Mi è balzata alla mente l’idea, inoltre, che se questi e altri testi scritti, con la complicità dei maestri locali potessero essere adottati nelle scuole sin dai primi anni di studio, un argine al pantano per disaccelerare il flusso della corrente impetuosa verso il mare della dimenticanza si potrebbe ipotizzare. Un modo, insomma, di contenere lo scorrere implacabile delle sfere del tempo.

I bambini sono attratti dalle favole, si sa. Per cui, quest’opera potrebbe soddisfare le aspettattive anche dei più piccini. Non sono  favole in dialetto scaturite solo dalla fantasia dello scrittore. Partono da episodi, fatti, aneddoti, personaggi della vita reale santacrocese ornati di tanto in tanto di pennellate più o meno inverosimili per giustificare quel minimo di morale che appunto, in ogni apologo per fini didattici, dev’essere sempre presente. E poi, per quanto possibile, la lingua suggerita non è solo quella convenzionale del quotidiano, per non far credere che il dialetto continua ad essere la parlata del presente, bensì una ricerca di voci ed espressioni antiche opportunamente tradotte e commentate dal curatore. Anzi, il compito del prof. Paolo Mastrangelo nell’opera non è affatto di gregario, è piuttosto quello di integratore. Nulla sfugge alla sua arguzia per chiarire situazioni di fatti e ruoli di personaggi, stabilendo i limiti tra il reale, la fantasia e i riferimenti latenti quando non si vuole svelare del tutto una trama scomoda avvenuta non lontana nel tempo, che potrebbe ferire occhi e orecchie sensibili.

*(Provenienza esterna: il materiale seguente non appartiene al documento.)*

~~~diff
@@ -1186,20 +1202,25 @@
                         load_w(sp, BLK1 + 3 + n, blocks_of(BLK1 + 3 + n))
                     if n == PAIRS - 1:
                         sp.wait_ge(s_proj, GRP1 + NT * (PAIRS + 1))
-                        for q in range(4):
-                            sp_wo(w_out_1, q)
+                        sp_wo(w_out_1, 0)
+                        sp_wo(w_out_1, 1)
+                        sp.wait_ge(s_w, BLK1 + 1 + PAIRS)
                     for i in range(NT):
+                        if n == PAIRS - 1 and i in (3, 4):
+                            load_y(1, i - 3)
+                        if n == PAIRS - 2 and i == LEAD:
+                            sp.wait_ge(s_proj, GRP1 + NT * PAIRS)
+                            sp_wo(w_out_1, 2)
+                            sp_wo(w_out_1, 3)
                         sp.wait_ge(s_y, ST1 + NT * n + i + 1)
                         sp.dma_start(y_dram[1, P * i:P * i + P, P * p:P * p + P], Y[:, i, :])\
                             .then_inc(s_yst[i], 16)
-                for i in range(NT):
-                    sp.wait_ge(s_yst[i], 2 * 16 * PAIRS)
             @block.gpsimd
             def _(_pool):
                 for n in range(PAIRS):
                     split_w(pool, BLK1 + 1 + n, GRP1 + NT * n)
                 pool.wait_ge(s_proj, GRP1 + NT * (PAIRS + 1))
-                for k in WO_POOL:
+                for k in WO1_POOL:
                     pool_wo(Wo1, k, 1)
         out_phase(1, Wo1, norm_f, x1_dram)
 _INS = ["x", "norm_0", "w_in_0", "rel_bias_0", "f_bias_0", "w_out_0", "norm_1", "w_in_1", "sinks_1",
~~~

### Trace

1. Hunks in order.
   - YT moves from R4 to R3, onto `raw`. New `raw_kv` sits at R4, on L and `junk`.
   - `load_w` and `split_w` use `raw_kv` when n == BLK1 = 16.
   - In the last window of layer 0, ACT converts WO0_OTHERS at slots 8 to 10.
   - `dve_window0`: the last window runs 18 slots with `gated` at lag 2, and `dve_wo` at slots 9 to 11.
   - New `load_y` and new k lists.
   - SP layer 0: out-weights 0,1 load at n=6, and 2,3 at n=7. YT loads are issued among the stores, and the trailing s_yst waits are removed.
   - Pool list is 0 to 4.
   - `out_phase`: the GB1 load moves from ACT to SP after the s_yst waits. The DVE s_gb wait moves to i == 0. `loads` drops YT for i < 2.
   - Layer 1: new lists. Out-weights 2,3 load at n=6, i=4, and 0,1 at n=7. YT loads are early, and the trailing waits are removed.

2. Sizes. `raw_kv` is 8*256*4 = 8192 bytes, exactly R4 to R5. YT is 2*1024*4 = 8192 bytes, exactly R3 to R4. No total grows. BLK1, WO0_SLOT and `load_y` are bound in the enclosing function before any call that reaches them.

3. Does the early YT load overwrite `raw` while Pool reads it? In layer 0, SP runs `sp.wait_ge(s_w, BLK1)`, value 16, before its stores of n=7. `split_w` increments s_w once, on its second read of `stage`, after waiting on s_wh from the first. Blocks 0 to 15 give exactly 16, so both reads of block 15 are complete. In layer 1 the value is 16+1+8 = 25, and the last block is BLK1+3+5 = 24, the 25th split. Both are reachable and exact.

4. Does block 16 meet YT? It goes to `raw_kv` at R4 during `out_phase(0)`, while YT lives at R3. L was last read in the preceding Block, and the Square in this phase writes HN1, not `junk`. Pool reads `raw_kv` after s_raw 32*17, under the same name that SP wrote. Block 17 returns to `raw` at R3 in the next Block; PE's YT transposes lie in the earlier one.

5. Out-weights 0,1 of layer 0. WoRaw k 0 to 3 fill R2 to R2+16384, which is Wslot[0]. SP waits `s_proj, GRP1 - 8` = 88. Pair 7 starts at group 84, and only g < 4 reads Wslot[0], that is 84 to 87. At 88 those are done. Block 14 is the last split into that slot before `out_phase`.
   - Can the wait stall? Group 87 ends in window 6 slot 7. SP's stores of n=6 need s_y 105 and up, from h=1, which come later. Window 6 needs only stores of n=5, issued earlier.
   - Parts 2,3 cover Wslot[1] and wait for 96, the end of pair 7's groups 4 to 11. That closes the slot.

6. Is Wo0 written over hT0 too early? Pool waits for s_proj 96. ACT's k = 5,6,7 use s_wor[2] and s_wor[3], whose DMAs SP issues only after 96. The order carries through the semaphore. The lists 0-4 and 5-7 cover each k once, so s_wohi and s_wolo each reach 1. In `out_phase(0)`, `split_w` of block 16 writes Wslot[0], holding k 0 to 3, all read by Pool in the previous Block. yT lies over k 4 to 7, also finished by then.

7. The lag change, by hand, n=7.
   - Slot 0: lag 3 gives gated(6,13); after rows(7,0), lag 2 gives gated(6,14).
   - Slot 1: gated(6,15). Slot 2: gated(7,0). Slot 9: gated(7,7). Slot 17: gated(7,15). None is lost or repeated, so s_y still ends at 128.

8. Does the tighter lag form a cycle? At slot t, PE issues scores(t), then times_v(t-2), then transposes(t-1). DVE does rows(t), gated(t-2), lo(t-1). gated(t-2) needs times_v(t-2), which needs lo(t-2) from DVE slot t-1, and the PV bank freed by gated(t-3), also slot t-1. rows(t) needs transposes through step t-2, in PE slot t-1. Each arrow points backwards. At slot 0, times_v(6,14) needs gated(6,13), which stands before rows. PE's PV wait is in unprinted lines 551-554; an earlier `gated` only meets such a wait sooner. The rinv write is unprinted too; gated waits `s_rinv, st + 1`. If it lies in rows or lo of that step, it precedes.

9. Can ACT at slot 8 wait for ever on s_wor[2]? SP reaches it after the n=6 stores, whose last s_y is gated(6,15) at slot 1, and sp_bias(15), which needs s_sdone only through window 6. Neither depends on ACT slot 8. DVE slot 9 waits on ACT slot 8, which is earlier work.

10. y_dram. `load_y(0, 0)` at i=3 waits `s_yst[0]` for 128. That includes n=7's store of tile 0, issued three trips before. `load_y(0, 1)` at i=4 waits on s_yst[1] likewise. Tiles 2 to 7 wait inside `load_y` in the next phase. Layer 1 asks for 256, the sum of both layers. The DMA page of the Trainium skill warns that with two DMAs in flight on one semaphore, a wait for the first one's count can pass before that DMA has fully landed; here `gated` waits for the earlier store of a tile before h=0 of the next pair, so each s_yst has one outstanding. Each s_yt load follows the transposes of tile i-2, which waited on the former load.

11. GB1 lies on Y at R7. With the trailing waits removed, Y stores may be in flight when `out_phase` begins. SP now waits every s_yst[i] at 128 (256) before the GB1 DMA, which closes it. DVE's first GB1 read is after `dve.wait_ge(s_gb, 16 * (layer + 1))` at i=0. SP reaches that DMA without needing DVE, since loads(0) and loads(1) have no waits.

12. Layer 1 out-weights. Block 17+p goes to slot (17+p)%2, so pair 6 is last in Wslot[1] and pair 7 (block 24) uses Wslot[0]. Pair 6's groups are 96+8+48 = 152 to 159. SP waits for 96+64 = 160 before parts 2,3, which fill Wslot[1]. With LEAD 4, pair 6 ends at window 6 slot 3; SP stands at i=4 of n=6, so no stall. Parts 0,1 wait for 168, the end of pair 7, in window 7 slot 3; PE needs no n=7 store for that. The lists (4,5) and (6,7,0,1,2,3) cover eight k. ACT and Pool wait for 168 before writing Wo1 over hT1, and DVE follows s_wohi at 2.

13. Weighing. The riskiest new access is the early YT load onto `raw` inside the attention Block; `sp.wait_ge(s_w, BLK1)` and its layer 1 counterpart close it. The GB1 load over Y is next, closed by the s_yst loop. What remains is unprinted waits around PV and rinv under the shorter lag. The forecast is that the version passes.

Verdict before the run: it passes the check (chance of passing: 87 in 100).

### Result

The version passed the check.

Finalmente, in linea generale nei testi prevalgono fatti curiosi che non di rado provocano un sorriso. Sia per la comicità di alcuni contenuti,  sia per la presenza di personaggi che danno luogo a quadretti di vita spesso paradossali. In ogni caso, essendo storie che partono da un avvenimento o da un aneddoto reale, il rispetto a situazioni e a persone, identificate e non, mai varca la soglia del buon senso.

La speranza, insomma, è che queste “favole” siano accolte con benevolenza da tutti i santacrocesi, di oggi e di domani, perché a loro sono dedicate.